Hace ya algún tiempo, en la tercera
entrada de este blog, hablaba yo sobre Cómo
leer y sugería marcar en los márgenes de cualquier libro —con un simple
trazo de lápiz, no con el lento y penoso subrayado— los fragmentos más bellos o
enjundiosos del mismo, con la idea de releerlos al final o pasarlos a algún bloc de notas
personal, para recordarlos o citarlos en el futuro. Para mí, decía entonces con
las debidas cautelas, el número de marcas que hacemos en un libro da una idea
incluso de su valor último.
Aun con estos pequeños trucos,
olvidaremos después, desgraciadamente, buena parte de lo leído y perderemos con
el tiempo lo aprendido. Es inevitable; la memoria de los seres humanos está muy
alejada de la perfección y este es un inconveniente serio para la mayoría de
los estudiosos de cualquier tipo. El hombre, ese “débil junco que piensa”, ese “bicho
de la tierra tan pequeño”, ha ideado sistemas que funcionan infinitamente mejor
en este aspecto. Una buena memoria —se citan algunos casos portentosos de la
vida real y en la ficción está aquel “Funes, el memorioso”, de Borges— es una
bendición de Dios. No es la inteligencia, pero tiene mucho que ver con ella. En
términos informáticos, para quien sepa algo de programación elemental, se
podría decir que la memoria proporciona los DATA sobre los que operan las
instrucciones del programa. Sin instrucciones, no hay programa; sin datos,
tampoco.
Mucha gente tiene una idea banal
y poco respetuosa de la memoria. Se la considera como una facultad menor, poco
o nada relacionada con la inteligencia, repartida caprichosamente y de la que
no somos responsables. Yo no he oído jamás a nadie, en mi entera vida, quejarse
de ser poco inteligente, de ser más bien simple o discretamente tonto. Y, sin
embargo, mucha gente confiesa tener mala memoria. En algunos casos, se les
adivina pensando: “¡Ah, si yo tuviera mejor memoria, con lo inteligente que soy!”.

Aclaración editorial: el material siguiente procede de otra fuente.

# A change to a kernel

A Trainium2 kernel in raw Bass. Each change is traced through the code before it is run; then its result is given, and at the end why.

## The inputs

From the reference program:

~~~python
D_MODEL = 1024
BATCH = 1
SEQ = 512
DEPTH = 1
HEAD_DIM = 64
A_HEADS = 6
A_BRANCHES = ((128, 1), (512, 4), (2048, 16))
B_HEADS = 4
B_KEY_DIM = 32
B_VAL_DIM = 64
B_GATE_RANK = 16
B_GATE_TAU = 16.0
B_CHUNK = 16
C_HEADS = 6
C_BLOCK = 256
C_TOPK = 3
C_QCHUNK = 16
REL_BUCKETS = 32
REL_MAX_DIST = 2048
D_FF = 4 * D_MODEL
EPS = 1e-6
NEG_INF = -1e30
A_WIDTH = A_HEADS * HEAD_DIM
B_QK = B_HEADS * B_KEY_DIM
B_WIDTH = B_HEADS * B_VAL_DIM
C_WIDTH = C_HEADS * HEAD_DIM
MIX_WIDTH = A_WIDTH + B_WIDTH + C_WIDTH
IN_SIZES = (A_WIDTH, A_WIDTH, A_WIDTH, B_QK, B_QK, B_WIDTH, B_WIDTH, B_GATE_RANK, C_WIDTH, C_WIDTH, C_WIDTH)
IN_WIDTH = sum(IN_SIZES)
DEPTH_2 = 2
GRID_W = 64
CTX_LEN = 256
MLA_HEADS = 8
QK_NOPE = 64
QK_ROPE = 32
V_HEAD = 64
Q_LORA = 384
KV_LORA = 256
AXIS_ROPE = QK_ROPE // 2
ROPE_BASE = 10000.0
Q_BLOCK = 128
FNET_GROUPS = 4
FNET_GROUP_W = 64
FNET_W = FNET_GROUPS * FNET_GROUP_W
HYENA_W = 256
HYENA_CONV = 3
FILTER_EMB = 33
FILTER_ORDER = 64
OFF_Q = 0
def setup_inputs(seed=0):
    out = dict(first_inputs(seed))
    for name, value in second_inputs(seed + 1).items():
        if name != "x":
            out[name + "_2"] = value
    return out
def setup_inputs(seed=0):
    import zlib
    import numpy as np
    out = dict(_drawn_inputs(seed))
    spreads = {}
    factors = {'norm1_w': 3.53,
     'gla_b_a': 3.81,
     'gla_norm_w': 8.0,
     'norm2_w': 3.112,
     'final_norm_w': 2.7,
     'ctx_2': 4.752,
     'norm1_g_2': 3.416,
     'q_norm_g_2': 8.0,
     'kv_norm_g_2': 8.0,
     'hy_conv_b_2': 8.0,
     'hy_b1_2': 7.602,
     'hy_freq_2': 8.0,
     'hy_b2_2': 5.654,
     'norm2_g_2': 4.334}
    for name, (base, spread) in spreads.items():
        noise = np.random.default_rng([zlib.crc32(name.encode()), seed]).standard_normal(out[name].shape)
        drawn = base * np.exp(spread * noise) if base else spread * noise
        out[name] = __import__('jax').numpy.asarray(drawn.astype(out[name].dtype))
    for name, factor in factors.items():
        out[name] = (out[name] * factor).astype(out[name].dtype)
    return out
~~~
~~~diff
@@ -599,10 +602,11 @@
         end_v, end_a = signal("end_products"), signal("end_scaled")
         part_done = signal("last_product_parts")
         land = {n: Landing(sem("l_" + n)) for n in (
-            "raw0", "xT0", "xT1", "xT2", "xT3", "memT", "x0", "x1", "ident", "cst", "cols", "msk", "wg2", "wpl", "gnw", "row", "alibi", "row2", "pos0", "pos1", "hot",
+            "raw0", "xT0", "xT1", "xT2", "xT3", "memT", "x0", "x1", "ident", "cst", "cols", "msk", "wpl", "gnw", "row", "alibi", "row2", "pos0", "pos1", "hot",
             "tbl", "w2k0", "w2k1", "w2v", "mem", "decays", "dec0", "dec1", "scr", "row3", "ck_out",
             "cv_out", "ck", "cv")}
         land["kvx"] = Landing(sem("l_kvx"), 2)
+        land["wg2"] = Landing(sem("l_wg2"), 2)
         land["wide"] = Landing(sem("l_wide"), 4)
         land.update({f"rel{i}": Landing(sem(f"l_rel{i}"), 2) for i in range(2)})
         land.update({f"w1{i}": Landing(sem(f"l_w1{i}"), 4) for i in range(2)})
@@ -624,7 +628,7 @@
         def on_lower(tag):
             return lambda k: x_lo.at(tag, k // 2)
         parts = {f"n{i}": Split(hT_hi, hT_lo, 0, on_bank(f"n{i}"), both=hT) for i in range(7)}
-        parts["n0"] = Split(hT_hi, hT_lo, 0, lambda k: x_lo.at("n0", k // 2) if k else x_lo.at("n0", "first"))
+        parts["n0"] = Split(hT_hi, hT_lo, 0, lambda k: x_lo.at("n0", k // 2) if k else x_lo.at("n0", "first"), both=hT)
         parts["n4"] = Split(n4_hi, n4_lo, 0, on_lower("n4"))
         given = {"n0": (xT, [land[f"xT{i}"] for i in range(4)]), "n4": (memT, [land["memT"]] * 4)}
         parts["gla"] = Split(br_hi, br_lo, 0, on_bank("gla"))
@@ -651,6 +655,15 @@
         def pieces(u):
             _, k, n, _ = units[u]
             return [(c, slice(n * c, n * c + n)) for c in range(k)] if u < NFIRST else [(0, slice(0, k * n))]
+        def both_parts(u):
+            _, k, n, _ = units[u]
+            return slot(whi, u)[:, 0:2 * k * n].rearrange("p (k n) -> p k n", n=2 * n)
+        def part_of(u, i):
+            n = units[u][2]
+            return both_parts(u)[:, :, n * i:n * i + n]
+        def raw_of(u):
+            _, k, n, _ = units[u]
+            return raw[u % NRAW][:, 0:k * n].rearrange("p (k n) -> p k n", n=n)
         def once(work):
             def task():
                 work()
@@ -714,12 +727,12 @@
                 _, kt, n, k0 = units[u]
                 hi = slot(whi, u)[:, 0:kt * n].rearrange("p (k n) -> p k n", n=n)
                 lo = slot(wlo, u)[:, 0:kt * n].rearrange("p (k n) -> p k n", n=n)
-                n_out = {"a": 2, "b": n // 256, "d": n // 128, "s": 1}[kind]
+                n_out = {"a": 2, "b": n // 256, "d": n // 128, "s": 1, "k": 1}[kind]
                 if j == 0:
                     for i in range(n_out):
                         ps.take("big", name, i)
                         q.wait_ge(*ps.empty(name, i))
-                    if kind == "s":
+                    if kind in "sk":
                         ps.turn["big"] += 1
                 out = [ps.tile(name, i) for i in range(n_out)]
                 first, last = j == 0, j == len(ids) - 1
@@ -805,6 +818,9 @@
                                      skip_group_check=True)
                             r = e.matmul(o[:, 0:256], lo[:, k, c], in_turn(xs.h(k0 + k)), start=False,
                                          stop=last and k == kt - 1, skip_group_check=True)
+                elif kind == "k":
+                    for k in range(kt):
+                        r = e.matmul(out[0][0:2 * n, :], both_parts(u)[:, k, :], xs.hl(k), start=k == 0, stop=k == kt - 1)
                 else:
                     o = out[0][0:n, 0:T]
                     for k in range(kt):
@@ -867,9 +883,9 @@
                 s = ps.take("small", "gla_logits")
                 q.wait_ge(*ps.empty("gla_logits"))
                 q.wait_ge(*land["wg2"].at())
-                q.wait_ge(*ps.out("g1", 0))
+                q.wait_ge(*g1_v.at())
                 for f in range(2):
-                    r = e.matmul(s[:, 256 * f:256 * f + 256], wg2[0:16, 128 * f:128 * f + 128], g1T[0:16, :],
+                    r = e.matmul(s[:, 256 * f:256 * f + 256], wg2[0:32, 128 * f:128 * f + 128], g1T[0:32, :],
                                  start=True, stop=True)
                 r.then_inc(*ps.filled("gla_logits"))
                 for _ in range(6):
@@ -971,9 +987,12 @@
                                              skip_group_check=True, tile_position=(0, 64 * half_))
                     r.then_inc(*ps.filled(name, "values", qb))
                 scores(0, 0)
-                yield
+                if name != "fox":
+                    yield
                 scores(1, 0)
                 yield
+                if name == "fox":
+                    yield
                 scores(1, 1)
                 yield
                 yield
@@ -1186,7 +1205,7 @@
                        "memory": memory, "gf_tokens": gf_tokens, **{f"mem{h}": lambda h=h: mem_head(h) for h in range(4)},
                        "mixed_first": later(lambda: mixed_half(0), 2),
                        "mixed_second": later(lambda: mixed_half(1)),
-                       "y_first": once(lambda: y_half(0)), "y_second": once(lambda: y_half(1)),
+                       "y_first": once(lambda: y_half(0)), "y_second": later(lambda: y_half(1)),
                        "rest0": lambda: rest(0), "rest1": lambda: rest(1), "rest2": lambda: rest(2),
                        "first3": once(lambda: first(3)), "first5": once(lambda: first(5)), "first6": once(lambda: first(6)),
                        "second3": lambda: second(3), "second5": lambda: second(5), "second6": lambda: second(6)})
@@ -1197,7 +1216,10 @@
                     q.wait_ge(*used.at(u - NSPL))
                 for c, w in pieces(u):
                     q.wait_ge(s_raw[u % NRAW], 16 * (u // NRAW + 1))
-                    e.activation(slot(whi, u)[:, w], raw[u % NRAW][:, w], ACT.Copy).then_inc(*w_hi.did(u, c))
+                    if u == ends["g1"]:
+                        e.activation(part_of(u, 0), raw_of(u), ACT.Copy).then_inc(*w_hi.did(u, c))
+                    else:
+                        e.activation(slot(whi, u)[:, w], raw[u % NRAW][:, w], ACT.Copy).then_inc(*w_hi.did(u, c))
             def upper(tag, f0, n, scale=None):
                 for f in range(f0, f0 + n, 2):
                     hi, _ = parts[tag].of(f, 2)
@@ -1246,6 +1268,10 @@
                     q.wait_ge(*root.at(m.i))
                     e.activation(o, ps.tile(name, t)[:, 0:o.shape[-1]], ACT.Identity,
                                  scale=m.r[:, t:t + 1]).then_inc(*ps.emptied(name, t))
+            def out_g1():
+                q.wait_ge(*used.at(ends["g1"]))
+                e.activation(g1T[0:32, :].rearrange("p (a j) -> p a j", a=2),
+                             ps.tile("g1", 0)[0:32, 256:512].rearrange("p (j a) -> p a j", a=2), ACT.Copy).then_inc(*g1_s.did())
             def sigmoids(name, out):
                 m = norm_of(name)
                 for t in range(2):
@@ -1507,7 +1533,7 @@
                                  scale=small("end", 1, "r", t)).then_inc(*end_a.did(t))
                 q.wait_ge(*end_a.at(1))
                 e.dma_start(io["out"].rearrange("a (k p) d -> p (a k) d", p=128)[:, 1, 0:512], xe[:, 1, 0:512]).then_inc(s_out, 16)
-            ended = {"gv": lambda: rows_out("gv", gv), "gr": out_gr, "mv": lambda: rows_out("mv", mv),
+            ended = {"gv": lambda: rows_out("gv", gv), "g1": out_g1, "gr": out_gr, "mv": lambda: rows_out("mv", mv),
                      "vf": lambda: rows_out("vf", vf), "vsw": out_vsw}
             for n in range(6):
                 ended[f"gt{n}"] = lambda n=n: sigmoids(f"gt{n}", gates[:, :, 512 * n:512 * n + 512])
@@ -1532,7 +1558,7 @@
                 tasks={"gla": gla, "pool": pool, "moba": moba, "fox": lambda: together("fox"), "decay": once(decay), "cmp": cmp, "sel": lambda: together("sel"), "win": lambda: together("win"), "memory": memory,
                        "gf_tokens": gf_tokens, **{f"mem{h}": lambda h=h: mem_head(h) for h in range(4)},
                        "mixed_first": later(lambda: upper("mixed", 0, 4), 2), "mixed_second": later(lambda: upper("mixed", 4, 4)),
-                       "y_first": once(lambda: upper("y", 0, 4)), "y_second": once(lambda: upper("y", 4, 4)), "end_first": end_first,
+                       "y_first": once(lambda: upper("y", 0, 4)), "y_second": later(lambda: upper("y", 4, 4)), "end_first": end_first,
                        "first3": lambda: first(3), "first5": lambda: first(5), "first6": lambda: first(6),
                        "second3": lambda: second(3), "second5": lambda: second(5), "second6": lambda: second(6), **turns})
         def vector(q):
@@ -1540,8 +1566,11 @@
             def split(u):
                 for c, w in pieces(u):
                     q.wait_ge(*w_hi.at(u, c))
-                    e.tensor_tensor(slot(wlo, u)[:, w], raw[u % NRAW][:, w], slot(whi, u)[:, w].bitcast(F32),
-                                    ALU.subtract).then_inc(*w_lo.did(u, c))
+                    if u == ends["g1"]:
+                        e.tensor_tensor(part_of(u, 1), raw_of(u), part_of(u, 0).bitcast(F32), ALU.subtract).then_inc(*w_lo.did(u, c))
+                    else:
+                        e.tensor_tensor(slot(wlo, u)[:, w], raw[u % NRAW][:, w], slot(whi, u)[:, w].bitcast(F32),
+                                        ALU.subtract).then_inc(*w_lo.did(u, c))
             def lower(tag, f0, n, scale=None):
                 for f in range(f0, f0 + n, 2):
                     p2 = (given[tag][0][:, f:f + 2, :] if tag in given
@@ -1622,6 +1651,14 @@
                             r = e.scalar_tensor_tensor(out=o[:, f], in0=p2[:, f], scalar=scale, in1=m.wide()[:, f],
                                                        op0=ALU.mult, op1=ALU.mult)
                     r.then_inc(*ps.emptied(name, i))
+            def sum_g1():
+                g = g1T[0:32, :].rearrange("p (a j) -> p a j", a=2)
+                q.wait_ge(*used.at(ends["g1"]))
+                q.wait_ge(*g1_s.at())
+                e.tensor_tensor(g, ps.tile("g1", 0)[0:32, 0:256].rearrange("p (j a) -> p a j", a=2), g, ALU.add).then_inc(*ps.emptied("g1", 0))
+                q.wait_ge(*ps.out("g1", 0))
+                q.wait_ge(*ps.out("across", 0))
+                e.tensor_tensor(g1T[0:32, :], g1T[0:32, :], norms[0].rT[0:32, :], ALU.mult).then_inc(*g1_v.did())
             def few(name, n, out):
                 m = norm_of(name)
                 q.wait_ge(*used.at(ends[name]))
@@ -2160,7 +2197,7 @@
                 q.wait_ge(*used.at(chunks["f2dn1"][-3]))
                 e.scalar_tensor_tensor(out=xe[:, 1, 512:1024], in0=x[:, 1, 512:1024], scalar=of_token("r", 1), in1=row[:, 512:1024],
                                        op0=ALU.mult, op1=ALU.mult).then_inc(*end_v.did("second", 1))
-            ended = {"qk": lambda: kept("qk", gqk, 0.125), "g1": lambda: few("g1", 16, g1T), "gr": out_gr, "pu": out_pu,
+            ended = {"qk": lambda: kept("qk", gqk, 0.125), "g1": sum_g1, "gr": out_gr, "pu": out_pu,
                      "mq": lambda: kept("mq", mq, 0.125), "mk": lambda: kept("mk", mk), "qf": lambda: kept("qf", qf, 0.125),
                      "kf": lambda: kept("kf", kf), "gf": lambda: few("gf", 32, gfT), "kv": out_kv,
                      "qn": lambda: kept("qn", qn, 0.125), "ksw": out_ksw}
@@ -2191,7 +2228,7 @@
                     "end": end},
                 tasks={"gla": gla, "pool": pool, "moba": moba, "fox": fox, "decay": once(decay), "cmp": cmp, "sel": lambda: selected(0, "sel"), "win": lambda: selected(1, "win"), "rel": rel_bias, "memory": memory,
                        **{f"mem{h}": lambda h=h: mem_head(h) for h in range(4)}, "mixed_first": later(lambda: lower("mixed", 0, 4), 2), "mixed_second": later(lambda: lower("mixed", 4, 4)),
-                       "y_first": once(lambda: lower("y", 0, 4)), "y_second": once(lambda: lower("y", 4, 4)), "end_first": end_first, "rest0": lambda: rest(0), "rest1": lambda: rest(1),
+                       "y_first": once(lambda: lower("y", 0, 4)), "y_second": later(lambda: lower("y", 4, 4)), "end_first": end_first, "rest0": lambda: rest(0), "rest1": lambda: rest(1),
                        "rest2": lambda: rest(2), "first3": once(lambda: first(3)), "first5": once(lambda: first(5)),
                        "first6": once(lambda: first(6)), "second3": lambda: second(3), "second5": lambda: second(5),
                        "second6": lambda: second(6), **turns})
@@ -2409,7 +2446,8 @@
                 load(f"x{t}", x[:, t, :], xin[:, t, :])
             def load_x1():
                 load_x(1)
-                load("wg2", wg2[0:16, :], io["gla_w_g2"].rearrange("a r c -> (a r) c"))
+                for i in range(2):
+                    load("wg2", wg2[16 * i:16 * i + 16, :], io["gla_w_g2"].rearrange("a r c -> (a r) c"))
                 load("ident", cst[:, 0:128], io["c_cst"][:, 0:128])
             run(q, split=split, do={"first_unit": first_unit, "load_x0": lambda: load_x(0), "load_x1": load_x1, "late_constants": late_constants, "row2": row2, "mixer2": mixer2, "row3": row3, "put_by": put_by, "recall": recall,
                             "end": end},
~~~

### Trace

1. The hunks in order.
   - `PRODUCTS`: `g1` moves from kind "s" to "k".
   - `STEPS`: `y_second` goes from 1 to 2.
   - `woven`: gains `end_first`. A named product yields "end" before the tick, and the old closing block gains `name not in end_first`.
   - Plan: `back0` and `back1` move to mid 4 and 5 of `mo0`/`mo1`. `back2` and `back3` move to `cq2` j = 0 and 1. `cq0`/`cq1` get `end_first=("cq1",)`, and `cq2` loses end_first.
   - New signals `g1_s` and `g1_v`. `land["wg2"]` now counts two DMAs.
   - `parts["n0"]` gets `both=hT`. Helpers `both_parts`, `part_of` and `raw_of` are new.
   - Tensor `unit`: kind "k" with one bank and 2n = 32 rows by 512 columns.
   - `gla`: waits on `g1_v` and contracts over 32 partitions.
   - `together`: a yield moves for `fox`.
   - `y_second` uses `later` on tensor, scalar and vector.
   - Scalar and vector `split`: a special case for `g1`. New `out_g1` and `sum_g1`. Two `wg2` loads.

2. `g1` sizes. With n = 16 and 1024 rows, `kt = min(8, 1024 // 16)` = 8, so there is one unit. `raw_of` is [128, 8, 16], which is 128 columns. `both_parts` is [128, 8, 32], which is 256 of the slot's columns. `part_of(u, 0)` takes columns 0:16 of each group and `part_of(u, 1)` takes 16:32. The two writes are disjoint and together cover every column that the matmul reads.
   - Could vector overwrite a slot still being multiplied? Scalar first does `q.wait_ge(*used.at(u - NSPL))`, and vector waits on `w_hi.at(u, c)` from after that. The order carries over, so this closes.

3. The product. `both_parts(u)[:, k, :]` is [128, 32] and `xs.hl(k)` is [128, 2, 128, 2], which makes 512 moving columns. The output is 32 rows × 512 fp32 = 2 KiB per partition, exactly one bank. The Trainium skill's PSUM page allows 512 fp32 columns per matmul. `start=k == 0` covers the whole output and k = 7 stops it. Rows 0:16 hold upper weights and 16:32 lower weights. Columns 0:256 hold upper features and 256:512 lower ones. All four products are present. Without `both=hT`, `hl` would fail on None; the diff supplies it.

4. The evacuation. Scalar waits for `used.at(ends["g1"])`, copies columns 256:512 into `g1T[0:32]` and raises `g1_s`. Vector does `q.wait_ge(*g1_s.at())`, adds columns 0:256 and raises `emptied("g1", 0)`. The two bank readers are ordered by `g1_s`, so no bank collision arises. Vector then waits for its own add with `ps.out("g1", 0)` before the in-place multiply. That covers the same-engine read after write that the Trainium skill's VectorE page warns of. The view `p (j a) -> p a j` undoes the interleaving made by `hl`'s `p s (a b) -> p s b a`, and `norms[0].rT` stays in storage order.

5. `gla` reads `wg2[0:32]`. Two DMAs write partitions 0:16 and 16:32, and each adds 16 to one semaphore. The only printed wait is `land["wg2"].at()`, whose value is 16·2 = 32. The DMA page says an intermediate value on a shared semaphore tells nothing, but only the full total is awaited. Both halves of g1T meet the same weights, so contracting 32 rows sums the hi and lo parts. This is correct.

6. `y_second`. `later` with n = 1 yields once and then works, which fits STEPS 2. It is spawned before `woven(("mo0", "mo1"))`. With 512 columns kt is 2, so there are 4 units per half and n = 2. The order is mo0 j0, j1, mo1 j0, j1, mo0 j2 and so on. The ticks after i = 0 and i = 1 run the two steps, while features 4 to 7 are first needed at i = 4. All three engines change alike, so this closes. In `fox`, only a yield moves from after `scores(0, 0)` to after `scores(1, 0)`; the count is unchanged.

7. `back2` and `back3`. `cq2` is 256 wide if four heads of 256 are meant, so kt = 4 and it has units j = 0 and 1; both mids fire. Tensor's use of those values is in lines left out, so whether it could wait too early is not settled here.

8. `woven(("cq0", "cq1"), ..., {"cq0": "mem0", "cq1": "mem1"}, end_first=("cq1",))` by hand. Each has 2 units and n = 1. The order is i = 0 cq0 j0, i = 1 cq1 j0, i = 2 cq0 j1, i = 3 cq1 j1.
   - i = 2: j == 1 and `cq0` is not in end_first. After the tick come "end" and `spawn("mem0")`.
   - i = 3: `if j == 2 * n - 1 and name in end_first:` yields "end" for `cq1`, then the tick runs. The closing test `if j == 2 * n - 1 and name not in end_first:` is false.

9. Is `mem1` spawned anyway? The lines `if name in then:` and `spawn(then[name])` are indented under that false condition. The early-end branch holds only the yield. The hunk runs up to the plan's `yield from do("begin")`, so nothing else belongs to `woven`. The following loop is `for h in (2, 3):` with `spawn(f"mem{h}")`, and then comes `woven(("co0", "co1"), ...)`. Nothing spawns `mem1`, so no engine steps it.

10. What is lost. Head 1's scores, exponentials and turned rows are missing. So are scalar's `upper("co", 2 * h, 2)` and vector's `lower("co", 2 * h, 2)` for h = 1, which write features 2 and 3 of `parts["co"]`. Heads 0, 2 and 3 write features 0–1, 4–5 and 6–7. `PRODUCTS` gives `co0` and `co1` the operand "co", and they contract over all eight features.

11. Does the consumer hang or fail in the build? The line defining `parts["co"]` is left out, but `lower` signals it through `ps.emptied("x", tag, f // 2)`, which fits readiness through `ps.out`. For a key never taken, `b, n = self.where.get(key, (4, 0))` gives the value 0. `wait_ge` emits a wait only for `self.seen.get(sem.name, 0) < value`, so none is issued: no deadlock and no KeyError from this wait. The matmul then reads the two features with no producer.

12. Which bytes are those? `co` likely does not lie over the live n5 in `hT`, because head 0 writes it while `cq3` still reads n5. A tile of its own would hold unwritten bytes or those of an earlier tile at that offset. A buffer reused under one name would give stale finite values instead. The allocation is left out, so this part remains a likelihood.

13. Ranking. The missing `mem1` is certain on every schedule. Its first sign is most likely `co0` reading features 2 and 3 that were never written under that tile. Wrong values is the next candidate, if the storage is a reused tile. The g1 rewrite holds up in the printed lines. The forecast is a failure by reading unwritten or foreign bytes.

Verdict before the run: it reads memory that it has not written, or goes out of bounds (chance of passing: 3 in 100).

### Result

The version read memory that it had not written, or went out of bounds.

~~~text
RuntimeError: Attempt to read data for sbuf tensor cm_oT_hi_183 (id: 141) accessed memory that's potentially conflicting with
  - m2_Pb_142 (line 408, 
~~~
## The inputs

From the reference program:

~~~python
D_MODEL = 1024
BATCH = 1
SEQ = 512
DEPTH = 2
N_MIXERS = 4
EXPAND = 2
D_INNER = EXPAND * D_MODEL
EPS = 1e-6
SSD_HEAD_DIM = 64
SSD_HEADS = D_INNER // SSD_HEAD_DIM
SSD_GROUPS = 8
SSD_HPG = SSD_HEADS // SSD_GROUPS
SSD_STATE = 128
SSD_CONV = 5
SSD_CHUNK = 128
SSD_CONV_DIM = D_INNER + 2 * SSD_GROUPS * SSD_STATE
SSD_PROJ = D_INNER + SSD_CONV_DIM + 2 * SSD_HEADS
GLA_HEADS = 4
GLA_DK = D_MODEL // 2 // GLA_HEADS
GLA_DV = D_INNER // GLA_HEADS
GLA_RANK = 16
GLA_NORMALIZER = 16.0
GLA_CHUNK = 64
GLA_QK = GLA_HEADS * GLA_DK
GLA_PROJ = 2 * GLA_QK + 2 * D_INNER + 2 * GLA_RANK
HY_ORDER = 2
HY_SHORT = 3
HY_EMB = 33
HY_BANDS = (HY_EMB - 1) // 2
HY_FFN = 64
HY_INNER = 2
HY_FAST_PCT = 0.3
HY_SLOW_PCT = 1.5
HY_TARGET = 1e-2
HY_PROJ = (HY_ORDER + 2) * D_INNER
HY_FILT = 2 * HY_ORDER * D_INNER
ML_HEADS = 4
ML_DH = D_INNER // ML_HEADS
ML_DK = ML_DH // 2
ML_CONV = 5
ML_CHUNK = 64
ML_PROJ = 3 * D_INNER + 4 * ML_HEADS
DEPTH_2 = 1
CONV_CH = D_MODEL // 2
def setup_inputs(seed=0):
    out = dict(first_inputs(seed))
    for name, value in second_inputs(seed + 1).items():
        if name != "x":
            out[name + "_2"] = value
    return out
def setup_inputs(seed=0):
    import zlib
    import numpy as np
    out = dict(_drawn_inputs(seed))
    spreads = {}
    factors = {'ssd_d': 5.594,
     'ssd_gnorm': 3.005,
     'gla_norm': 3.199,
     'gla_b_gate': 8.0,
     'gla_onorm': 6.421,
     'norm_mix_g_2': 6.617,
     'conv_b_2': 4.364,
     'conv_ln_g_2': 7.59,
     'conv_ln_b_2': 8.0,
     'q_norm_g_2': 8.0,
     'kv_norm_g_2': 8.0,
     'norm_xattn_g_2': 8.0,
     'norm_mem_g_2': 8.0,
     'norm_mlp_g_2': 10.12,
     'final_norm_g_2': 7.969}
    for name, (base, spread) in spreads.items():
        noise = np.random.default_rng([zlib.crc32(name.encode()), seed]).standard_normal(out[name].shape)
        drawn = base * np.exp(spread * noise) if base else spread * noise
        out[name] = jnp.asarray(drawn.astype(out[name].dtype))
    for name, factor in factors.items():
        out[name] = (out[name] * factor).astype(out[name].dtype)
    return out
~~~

Vuelvo a lo que escribía antes: la memoria proporciona los datos y sin ellos no
hay elaboración inteligente de nada. En el proceso intelectivo, están muy
relacionadas las dos cosas, las dos capacidades. Cualquiera que haya estudiado
un poco los mecanismos cognitivos y su deterioro lo sabe perfectamente.
Te digo, lector amable, que esto
de escribir tiene sus problemas. Intercalo ahora el párrafo que sigue porque,
un poco después de haber escrito lo que antecede, leo Les caractères ou les mœurs de ce siècle, de Jean de La Bruyère, en
una edición con notas. Pues bien, en una de estas se cita a La Rochefoucauld,
que dice: tout le monde se
plaint de sa mémoire, et personne ne se plaint de son jugement (todo el mundo se queja
de su memoria, y nadie se queja de su buen juicio). Bueno, es casi lo que decía yo más arriba.
Pero es que un poco más
adelante, en el texto, el propio La Bruyère escribe: ainsi l’on se plaint de son peu de mémoire,
content d’ailleurs de son grand sens et de son bon jugement (así, se
queja uno de su poca memoria, contento por otra parte de su gran sensatez y su
buen juicio). Esto
es ya lo mismísimo que contaba yo. O sea, que uno puede estar plagiando constantemente,
sin darse cuenta; corremos el riesgo de estar plagiando sin querer.
Las combinaciones de las
palabras, en cualquier idioma, son muchísimas, pero no infinitas. A veces
pienso que en algún momento de un lejano futuro, no habrá expresión que no haya
sido utilizada o metáfora que no haya sido inventada. Quizá entonces los
hombres renuncien a escribir literatura —a repetirse, a plagiarse inadvertida y
continuadamente— y se limiten a servirse del lenguaje sólo para las necesidades
de la vida cotidiana, para describir escuetamente los hechos.
Nota: no me esforzaré mucho —no me esforzaré nada— en las traducciones y tenderé a hacerlas
literales; las hago porque entiendo que, desgraciadamente, es necesario.